WHAT IF IT DOESN'T HAPPEN?
Although we fully expect that the merger will go forward, it is possible
that it will not take place. We will do everything we can to expedite the
regulatory approval process.
However, it's critically important that we make sure we could continue
operating on our own, even as we plan for the merger to go through. That
means that all GPU employees must continue to focus on delivering superior
customer service in every way.
WHAT ABOUT ME?
Probably the first question that comes to mind when a merger is announced
is, What about me? Will I have a job? Will I have to move? What's going to
happen to my pay and benefits? How do I explain things to my family? And
many more ...
We don't know yet exactly what is going to happen. So we can't tell you
definitely that you will have a job. However, we do know that a majority of
GPU employees will not see a change in their roles due to the merger.
The waiting and uncertainty is hard. We know that. Right now we can tell
you the plans we've made so far. And we'll tell you more as we can.
EMPLOYEES STAYING WITH THE COMBINED COMPANY
Benefit options and the compensation review process will remain unchanged
for bargaining unit employees under the terms of the collective bargaining
agreements.
For non-bargaining employees it is expected that GPU employees would
transition to FirstEnergy programs. This transition may not take place
immediately and may only take place after a comprehensive review of both
companies' programs during the transition process.
RELOCATION
Once the merger is completed some employees may be asked to move.
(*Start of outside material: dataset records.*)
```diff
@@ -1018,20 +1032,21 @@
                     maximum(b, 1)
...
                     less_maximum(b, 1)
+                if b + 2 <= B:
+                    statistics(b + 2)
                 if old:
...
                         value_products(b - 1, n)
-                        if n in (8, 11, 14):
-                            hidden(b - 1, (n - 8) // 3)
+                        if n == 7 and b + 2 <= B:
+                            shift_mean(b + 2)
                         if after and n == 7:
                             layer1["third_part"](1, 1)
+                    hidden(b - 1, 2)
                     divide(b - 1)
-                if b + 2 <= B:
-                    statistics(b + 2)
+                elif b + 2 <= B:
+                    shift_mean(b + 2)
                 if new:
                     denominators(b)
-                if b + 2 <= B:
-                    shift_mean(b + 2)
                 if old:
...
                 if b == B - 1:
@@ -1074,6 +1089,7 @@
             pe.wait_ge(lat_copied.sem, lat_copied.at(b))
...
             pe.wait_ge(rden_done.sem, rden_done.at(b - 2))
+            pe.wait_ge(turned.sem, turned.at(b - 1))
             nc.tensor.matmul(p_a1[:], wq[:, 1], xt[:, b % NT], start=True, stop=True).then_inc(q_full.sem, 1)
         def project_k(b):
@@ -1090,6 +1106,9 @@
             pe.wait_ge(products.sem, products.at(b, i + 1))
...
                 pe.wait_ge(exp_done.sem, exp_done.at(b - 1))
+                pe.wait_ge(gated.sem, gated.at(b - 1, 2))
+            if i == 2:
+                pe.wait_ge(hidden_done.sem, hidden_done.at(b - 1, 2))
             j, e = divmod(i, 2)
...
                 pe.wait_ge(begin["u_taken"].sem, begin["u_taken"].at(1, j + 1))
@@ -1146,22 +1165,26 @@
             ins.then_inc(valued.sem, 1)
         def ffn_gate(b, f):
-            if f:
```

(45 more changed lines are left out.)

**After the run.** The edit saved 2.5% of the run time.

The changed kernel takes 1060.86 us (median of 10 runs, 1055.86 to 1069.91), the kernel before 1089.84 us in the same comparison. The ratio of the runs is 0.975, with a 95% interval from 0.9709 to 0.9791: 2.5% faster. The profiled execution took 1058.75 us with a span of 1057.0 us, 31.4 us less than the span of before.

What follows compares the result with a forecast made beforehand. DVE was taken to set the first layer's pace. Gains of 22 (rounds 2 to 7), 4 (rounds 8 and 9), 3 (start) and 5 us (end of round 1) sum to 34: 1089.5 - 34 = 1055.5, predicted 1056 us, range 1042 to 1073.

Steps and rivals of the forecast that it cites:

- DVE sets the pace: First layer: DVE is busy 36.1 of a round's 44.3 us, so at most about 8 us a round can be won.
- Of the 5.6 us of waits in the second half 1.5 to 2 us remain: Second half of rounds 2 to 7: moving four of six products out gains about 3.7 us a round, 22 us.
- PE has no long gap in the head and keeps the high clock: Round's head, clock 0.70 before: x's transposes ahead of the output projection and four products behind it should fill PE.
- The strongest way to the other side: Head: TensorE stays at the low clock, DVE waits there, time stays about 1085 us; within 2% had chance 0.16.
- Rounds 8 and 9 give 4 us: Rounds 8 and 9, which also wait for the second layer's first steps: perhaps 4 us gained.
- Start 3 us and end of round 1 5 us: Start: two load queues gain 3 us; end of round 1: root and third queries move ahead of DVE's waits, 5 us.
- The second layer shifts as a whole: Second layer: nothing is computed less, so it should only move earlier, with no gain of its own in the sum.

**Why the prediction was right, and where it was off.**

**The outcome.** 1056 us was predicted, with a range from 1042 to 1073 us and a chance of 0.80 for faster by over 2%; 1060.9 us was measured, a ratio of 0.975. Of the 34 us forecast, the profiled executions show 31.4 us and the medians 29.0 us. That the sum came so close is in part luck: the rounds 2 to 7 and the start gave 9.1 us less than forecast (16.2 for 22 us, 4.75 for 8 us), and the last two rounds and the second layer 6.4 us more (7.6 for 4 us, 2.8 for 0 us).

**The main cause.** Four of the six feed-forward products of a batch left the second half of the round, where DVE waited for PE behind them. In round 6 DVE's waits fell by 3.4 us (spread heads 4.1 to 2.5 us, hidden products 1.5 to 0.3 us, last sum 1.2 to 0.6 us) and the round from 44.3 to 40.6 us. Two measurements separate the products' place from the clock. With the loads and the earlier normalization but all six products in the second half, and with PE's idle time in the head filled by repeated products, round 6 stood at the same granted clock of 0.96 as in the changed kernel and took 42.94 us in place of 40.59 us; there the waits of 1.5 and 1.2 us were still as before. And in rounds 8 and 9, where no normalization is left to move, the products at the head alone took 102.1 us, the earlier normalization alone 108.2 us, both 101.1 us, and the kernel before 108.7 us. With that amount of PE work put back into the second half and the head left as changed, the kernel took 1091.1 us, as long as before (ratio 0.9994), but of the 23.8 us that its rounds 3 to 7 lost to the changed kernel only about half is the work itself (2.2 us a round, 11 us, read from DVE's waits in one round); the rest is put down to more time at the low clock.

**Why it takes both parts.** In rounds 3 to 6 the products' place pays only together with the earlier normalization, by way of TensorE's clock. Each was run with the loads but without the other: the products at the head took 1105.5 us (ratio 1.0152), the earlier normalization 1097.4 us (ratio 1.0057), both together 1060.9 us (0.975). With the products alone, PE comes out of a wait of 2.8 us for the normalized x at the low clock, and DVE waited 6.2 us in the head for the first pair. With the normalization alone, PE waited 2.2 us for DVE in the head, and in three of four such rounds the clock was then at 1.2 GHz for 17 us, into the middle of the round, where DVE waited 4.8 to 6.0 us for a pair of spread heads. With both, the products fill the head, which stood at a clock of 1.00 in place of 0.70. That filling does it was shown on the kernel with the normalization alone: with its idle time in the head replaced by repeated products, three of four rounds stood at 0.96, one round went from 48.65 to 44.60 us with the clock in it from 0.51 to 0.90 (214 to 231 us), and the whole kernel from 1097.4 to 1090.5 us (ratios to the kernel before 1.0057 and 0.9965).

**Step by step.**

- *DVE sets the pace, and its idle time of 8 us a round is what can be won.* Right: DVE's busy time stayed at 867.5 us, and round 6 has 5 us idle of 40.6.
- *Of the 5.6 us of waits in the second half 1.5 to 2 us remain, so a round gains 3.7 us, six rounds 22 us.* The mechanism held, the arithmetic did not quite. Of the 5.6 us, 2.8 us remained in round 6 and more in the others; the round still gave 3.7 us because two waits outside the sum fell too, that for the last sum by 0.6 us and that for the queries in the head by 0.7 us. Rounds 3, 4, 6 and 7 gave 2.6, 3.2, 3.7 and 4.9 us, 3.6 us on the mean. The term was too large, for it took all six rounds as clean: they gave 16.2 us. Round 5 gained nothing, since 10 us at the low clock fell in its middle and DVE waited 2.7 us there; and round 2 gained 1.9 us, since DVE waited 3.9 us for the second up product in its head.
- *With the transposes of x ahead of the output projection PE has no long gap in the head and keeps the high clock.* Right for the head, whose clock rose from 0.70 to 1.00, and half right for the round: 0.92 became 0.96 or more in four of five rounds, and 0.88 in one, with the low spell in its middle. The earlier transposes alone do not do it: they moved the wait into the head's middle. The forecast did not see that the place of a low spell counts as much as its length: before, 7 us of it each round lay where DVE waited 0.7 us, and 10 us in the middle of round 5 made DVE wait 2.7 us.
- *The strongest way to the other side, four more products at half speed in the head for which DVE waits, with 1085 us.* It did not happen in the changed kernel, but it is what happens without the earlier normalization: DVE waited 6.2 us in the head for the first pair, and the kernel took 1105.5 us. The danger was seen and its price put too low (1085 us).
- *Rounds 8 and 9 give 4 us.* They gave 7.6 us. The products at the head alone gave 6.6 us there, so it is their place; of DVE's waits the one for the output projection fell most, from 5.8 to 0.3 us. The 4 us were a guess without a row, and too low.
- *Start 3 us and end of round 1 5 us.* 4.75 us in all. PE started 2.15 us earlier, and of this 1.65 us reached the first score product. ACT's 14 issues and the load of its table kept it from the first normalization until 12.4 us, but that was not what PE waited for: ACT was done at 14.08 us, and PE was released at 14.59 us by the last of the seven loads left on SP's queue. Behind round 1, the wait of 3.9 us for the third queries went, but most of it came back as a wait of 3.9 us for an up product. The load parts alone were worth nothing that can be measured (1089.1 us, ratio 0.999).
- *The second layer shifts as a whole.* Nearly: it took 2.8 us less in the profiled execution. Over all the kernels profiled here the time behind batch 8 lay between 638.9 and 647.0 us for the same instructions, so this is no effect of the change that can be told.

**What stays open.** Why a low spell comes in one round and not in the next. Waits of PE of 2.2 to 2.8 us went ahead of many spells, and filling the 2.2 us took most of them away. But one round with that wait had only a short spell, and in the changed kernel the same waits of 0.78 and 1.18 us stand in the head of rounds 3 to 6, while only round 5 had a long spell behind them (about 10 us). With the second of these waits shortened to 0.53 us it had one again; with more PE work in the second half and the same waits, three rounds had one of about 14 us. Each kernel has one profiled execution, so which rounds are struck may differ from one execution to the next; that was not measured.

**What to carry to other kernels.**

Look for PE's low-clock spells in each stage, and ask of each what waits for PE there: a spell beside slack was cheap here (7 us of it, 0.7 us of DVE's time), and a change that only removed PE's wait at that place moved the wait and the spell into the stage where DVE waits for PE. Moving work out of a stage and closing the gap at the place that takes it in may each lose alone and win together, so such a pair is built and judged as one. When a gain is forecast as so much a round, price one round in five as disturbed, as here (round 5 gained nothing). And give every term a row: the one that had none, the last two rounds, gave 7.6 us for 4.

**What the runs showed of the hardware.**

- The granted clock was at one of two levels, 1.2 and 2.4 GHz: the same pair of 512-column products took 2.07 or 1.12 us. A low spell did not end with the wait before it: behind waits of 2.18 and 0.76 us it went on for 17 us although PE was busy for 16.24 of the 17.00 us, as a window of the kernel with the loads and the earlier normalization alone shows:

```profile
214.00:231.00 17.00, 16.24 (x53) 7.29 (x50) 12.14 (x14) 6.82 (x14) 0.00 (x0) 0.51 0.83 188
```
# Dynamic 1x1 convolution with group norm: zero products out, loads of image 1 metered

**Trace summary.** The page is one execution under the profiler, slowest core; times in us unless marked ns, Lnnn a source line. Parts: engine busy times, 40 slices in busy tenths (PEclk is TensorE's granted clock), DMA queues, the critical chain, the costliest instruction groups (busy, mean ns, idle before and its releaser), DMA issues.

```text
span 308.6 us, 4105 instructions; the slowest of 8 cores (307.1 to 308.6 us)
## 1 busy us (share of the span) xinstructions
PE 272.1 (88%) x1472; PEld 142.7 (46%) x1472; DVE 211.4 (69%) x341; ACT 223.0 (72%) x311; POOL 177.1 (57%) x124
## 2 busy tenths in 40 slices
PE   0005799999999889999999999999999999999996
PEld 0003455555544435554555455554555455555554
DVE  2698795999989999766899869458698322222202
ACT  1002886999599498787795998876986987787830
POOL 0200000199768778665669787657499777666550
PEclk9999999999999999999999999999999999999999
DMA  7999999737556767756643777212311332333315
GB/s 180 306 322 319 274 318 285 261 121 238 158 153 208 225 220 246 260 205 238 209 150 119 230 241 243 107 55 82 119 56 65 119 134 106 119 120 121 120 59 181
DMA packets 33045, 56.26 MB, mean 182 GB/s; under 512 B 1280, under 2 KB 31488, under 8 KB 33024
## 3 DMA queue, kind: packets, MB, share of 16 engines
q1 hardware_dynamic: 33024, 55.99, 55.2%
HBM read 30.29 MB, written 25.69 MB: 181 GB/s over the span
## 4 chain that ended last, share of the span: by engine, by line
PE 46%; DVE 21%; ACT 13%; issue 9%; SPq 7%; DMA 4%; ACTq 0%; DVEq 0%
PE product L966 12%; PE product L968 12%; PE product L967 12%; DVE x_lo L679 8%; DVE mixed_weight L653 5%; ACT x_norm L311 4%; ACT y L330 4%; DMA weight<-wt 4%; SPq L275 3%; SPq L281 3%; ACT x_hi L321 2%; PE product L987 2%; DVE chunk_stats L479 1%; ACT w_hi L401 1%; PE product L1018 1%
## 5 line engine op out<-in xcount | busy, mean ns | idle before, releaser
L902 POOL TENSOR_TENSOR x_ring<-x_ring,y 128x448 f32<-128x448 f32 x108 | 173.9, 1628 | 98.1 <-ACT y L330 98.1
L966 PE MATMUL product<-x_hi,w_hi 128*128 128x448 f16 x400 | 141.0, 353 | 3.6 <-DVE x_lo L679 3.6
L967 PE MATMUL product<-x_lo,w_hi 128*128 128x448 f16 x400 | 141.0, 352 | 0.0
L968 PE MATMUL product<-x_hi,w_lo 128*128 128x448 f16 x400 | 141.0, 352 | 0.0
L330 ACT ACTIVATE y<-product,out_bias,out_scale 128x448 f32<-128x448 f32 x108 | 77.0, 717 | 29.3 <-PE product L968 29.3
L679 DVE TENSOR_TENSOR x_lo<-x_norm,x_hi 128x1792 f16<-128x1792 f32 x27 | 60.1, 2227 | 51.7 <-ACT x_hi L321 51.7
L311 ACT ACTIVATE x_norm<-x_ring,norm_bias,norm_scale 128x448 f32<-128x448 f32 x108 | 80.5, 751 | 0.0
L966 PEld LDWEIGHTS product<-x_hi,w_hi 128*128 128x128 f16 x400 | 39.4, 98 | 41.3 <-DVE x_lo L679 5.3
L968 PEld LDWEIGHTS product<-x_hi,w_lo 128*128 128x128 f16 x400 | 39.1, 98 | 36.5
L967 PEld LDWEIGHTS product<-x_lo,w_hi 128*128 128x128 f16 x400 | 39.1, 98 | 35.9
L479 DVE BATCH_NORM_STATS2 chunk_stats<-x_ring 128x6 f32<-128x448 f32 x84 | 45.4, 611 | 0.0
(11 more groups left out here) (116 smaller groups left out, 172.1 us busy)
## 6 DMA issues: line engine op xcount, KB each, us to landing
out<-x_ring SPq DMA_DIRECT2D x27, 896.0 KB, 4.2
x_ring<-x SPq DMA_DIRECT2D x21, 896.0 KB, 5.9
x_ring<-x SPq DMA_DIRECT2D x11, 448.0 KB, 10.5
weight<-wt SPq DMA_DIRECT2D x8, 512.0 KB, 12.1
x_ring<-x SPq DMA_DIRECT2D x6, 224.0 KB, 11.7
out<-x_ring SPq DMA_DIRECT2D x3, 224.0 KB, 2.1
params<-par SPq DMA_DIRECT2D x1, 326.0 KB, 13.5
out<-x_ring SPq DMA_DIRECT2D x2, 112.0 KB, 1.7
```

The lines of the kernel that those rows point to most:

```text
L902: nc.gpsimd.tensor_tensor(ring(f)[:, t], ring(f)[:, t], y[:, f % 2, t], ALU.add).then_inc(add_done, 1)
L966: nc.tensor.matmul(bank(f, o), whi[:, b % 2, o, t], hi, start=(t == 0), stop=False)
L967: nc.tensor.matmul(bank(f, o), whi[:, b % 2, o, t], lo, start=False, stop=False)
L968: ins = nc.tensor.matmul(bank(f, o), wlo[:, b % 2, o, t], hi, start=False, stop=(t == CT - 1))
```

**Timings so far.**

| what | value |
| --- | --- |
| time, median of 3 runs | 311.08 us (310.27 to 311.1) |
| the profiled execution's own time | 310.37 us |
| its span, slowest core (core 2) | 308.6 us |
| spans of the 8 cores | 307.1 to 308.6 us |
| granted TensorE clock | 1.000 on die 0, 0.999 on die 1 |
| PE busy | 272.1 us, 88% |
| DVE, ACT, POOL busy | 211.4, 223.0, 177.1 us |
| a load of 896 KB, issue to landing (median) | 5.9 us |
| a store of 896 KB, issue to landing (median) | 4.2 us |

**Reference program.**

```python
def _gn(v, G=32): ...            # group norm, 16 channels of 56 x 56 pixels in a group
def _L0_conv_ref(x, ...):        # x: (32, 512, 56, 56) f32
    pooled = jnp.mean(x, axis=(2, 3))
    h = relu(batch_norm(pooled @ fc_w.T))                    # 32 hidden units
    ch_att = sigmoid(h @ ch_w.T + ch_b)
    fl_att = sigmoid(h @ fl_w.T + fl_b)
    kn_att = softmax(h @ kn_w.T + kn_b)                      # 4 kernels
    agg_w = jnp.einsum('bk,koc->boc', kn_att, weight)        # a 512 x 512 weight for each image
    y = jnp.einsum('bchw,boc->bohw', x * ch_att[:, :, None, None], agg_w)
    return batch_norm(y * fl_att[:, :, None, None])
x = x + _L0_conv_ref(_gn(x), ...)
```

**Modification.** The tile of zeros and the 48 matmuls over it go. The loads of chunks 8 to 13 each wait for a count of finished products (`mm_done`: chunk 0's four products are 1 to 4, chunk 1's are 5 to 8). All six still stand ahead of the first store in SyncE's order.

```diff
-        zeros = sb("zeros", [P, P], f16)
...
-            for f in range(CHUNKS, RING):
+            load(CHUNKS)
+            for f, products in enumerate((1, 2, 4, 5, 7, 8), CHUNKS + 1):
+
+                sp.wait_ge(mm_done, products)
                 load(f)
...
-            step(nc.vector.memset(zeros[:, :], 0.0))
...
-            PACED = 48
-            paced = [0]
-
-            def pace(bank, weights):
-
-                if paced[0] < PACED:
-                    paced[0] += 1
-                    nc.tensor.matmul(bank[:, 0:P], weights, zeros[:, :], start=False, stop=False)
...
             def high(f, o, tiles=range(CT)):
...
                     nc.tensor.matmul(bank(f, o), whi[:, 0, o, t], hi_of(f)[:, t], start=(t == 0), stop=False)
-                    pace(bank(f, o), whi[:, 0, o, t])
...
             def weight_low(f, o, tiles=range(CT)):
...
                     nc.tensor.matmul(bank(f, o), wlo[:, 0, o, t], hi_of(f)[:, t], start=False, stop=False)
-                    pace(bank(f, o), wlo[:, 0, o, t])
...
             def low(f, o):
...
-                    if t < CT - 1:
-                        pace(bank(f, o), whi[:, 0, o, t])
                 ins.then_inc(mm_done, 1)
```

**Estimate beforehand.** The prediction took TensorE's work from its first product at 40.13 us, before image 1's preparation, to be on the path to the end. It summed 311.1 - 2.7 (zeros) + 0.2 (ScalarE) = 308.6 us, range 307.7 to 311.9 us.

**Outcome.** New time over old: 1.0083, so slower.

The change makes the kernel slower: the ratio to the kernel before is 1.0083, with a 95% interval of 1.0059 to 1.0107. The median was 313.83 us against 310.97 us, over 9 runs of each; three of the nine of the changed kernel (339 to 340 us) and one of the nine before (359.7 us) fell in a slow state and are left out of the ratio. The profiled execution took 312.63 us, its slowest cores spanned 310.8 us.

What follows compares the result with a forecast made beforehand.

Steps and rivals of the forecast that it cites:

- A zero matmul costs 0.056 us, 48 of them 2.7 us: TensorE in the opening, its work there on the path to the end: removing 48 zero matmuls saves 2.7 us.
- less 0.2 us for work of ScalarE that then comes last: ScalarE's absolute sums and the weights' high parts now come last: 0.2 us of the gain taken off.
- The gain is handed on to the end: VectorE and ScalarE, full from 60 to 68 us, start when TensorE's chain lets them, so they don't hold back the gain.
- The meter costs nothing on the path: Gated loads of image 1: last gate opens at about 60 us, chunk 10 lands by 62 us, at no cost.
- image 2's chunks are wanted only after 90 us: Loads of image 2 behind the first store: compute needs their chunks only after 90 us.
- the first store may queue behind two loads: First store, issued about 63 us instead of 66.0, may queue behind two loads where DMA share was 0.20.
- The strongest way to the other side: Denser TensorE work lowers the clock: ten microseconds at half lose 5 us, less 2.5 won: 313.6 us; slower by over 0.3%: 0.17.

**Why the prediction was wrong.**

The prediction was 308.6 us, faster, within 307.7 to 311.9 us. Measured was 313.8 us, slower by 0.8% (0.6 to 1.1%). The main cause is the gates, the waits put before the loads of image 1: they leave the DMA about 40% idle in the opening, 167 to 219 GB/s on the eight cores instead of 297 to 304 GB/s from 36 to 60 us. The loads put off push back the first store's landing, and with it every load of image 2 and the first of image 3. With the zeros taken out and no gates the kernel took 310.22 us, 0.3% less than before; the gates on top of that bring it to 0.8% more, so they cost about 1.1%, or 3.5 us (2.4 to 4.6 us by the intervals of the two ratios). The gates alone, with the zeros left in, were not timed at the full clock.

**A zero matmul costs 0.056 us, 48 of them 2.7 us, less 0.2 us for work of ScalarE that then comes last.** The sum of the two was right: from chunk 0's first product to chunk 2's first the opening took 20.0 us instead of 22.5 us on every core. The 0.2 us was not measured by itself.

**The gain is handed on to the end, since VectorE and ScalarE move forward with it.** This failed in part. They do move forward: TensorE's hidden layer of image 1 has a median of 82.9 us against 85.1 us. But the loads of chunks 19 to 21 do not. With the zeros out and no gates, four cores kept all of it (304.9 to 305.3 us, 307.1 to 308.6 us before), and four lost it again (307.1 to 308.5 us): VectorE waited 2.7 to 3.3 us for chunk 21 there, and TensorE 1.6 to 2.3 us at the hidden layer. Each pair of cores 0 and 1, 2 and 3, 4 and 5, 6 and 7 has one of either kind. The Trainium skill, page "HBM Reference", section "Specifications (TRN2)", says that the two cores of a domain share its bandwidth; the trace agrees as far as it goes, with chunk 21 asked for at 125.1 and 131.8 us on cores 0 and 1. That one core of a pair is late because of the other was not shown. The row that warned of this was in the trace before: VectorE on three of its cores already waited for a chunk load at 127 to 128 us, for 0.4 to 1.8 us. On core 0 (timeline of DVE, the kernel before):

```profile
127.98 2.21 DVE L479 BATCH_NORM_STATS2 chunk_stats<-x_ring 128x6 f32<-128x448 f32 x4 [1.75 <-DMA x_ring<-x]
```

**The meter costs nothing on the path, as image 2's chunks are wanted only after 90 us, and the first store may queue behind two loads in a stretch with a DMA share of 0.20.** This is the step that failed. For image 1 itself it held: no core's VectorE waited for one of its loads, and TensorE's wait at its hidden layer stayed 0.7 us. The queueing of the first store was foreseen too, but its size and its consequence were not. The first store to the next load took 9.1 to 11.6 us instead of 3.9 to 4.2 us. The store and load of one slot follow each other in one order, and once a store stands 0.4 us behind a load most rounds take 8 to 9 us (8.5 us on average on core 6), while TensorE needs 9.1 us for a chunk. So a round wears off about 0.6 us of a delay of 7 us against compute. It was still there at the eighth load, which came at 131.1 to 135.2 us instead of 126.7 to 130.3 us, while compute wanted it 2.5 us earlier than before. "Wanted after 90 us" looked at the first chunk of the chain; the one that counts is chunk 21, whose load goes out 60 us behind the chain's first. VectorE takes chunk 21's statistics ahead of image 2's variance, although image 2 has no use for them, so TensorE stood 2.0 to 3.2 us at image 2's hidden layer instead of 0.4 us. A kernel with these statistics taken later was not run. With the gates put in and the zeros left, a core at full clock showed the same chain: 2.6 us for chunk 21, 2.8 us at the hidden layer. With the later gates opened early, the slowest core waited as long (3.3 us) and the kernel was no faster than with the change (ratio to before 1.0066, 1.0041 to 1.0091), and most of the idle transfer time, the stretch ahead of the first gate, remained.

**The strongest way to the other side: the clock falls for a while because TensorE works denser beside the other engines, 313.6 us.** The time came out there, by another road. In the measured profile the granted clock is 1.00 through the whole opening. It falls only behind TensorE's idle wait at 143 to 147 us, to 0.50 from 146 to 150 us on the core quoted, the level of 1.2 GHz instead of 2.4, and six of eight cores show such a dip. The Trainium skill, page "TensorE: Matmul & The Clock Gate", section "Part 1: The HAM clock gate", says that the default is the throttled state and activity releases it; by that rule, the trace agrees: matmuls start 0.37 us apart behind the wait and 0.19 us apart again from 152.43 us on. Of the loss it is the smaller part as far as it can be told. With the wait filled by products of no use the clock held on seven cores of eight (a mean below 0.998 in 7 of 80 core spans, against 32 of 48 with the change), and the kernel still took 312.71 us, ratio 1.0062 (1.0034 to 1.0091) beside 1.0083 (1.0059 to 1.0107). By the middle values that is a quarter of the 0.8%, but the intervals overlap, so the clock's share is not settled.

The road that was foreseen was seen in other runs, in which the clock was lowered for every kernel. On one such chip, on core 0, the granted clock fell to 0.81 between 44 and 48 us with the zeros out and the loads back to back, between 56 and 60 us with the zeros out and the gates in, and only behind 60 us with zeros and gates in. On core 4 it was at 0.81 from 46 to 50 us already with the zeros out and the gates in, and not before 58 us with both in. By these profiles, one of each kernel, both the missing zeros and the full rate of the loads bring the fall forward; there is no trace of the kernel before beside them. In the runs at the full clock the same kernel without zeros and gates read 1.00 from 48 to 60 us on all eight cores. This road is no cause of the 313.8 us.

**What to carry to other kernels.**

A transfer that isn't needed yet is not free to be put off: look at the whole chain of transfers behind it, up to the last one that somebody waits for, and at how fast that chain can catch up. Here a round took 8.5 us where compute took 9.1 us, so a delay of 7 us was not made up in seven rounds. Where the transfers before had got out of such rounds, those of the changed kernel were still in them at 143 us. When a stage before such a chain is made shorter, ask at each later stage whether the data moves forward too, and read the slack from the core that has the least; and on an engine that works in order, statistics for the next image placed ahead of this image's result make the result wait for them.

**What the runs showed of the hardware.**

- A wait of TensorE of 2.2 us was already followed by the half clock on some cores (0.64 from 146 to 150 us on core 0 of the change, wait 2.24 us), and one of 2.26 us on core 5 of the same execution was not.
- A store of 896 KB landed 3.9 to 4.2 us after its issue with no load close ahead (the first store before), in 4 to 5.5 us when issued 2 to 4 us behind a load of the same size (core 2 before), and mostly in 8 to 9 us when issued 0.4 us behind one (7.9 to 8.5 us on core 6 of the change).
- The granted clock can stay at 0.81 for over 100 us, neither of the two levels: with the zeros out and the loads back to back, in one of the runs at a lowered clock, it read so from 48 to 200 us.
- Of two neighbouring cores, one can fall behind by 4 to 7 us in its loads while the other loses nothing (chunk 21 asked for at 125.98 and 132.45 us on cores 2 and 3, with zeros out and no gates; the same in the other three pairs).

These
employees will be provided financial assistance and relocation services for
their moves.
EMPLOYEE MERGER TRANSITION PROGRAMS
For those who are not offered a position in the combined company, or who
choose not to relocate, GPU will establish an Employee Merger Transition
Program. This program will provide financial protection, medical, dental
and life insurance, and outplacement services for a specified period of
time for employees who do not join the combined company. Details of this
program will be communicated shortly.